**To do**
With both ends included, repeat exactly the lines of the entries below from the one containing "dve.wait_ge(tables_in, 32)" down to the one containing "pe.wait_ge(x_lo, c + 1)", and no others.

Raw data Block Start

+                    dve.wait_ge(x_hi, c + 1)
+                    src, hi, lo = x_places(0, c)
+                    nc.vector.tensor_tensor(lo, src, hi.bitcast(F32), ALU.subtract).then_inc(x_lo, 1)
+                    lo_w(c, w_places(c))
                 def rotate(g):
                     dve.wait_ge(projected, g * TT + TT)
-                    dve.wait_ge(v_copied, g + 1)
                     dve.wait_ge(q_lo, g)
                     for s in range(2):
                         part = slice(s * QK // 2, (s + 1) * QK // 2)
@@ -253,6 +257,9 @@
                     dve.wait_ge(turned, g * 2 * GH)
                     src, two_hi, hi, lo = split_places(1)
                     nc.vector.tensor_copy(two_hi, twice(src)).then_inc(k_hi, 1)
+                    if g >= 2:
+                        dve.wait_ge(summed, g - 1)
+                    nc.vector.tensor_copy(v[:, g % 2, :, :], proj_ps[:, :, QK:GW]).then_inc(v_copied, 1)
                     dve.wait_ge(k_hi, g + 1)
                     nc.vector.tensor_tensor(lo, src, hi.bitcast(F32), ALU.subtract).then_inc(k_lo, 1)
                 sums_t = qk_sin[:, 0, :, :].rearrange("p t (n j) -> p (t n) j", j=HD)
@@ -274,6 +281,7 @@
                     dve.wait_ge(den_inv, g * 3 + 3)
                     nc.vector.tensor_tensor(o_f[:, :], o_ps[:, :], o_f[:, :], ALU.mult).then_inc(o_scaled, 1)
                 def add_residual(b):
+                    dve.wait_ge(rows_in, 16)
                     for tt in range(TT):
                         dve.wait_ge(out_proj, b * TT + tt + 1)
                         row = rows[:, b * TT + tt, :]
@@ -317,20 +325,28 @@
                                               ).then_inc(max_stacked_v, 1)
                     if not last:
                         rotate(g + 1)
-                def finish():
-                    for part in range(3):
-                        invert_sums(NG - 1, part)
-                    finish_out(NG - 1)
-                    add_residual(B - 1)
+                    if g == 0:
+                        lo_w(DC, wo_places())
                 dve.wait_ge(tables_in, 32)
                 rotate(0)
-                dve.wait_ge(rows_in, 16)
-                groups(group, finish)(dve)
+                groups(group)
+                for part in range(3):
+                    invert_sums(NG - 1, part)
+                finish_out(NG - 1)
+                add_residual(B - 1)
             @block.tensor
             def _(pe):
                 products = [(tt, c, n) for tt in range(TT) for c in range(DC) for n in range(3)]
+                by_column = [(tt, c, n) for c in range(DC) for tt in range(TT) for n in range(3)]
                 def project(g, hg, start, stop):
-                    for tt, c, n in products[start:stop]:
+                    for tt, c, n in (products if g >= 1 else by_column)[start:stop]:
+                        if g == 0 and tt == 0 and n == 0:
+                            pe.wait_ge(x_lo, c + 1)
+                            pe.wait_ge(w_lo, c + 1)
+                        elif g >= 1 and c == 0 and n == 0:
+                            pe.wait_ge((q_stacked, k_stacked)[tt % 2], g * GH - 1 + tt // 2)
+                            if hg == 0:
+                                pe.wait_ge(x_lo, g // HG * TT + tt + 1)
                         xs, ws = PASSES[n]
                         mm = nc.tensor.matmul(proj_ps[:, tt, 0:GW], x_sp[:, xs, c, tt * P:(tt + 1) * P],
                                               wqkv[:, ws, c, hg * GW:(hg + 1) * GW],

Raw data Block End

**Output of the exercise**
                 dve.wait_ge(tables_in, 32)
                 rotate(0)
-                dve.wait_ge(rows_in, 16)
-                groups(group, finish)(dve)
+                groups(group)
+                for part in range(3):
+                    invert_sums(NG - 1, part)
+                finish_out(NG - 1)
+                add_residual(B - 1)
             @block.tensor
             def _(pe):
                 products = [(tt, c, n) for tt in range(TT) for c in range(DC) for n in range(3)]
+                by_column = [(tt, c, n) for c in range(DC) for tt in range(TT) for n in range(3)]
                 def project(g, hg, start, stop):
-                    for tt, c, n in products[start:stop]:
+                    for tt, c, n in (products if g >= 1 else by_column)[start:stop]:
+                        if g == 0 and tt == 0 and n == 0:
+                            pe.wait_ge(x_lo, c + 1)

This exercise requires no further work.